Postnatal day 15 wild-type and Alms1Gt/Gt mouse hearts were fixed with methanol, paraffin embedded, sectioned, deparaffinized, rehydrated and subjected to citrate-based heat-mediated antigen retrieval. Slides were incubated with 5 μg ml−1 Alexa Fluor-647-conjugated WGA (Invitrogen) overnight at 4 °C and mounted in Vectashield containing 4′,6-diamidino-2-phenylindole (DAPI) (Vector Labs, CA, USA). Image acquisition was performed on an EVOS epifluorescence microscope (Life Technologies). Cardiomyocyte cross sectional area was measured using an automated algorithm with National Institutes of Health (NIH) Image J 1.47i software analysing 300–600 cells from 3–4 areas per mouse heart.

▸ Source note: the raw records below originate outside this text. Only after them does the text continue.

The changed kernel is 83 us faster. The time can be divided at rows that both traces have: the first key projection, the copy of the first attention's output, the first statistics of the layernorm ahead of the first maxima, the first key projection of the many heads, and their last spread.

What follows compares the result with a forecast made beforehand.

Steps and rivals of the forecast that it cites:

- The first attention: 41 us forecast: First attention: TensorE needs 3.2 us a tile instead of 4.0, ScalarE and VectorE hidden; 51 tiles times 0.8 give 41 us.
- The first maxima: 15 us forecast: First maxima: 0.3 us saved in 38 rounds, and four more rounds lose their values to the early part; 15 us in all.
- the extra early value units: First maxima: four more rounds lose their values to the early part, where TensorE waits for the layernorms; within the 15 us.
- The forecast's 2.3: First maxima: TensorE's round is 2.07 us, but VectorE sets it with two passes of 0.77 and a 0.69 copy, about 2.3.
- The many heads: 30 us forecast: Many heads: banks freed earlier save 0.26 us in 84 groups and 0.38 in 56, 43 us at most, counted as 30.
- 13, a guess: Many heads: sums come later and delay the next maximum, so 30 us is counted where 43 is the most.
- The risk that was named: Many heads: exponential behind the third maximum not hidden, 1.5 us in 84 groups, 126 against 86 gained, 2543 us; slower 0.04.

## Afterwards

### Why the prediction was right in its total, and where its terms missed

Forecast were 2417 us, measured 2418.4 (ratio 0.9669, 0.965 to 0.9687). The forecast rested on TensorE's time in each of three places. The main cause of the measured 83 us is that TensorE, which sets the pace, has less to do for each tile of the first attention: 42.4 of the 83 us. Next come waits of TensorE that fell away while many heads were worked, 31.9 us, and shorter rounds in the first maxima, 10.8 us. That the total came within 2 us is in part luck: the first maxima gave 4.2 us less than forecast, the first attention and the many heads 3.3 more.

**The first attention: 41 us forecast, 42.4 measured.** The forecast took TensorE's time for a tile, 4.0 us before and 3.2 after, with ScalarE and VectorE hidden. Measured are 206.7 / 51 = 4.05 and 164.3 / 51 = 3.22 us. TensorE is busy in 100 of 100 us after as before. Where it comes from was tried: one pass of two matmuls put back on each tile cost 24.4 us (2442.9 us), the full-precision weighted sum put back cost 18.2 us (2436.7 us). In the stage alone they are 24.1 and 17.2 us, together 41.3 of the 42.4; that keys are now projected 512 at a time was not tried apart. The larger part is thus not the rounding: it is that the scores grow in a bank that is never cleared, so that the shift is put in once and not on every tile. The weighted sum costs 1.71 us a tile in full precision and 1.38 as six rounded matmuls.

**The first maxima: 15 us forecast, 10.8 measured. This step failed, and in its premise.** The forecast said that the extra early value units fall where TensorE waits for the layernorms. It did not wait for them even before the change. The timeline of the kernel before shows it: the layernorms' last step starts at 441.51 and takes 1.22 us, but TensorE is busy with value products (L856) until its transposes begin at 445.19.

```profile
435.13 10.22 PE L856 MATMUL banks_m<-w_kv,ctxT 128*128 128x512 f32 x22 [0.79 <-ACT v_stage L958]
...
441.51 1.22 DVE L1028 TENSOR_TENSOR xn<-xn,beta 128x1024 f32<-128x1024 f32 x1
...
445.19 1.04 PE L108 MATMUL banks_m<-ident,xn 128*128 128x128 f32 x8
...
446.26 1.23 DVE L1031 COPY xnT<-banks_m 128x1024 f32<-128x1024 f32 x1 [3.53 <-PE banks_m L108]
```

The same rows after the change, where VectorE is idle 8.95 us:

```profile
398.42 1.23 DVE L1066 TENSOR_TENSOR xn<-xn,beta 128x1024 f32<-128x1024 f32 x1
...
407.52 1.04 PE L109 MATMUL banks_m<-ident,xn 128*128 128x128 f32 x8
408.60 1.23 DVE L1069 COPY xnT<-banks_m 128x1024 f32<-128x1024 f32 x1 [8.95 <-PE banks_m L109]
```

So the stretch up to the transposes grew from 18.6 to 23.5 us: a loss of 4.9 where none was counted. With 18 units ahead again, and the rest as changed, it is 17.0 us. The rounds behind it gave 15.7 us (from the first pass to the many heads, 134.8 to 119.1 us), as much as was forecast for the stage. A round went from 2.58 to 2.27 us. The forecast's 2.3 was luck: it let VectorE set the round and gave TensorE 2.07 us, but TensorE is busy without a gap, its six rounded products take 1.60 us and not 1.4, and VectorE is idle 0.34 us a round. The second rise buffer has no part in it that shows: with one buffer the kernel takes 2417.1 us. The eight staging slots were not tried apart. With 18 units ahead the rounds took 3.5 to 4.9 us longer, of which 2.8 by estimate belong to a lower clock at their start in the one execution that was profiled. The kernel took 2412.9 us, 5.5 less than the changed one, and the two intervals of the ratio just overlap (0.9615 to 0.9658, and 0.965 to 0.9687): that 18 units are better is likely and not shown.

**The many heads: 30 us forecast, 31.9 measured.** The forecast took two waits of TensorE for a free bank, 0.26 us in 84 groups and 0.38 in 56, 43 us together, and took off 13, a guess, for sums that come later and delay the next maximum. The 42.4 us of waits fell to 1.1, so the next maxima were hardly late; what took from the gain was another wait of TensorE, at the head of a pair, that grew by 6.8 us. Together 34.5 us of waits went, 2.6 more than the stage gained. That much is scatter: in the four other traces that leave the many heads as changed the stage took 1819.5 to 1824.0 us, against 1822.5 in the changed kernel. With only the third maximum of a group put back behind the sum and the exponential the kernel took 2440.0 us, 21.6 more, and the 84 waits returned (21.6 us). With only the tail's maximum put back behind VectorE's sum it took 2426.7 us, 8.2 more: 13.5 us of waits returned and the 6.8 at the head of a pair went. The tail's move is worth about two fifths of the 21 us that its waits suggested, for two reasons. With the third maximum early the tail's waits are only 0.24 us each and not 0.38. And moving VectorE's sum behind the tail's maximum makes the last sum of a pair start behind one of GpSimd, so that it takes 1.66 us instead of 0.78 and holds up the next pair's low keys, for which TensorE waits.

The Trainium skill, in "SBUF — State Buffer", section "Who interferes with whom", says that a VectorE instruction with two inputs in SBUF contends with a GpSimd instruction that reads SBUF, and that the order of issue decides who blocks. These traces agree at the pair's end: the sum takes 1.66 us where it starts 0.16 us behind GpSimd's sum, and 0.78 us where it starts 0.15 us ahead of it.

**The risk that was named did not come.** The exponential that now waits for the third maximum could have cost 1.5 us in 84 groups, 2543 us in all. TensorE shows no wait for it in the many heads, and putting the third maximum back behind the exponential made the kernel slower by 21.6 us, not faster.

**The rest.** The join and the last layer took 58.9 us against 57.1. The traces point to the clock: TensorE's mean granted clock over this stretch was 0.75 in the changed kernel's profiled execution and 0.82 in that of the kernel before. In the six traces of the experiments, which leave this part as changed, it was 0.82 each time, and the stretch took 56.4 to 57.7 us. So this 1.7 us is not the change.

Quantitative quantitative reverse transcriptase–PCR

RNA was extracted with TRIzol (Invitrogen). Reverse transcriptase–quantitative PCR was performed using the Superscript III first-strand synthesis system (Invitrogen) followed by use of TaqMan probes on the ABI 7900HT (Applied Biosystems) according to the manufacturer's protocols. Optimized primers from TaqMan Gene Expression Array were used. Expression levels were normalized to Gapdh expression. All samples were run at least in triplicate. Real-time PCR data were normalized and standardized with SDS2.2 software.

Quantitative fluorescence

To measure nuclear DNA content, 20-μm-thick histology sections of the proband’s heart were stained with DAPI. Using a Zeiss LSM 510 Meta confocal microscope and Zen software for image acquisition, the nuclear DNA content of cardiac myocytes was assayed by measuring the total fluorescence from each selected nucleus with Volocity imaging software. Background fluorescence was excluded before image acquisition using Zen software. Nuclei in contact with the edges of the image stack or touching other nuclei were excluded. The total DAPI fluorescence signal associated with diploid status was designated 1 in non-proliferating cells (negative for PH3 staining). The DNA content of proliferating cardiomyocytes (positive for PH3 staining) was compared with non-proliferating cells and displayed as a ratio of the total quantitative fluorescence. A value of 2 would indicate cells that have a full duplication of nuclear DNA before karyokinesis.

Additional information

Accession codes: Whole-exome sequence data for the proband has been deposited in the GenBank dbGaP (database of Genotypes and Phenotypes) database under the accession code phs000711.v1.p1. Sequence data for ALMS1 from additional patients have been deposited in the GenBank nucleotide core database under the accession codes AB905563 to AB905565.

How to cite this article: Shenje, L. T. et al. Mutations in Alström protein impair terminal differentiation of cardiomyocytes. Nat. Commun. 5:3416 doi: 10.1038/ncomms4416 (2014).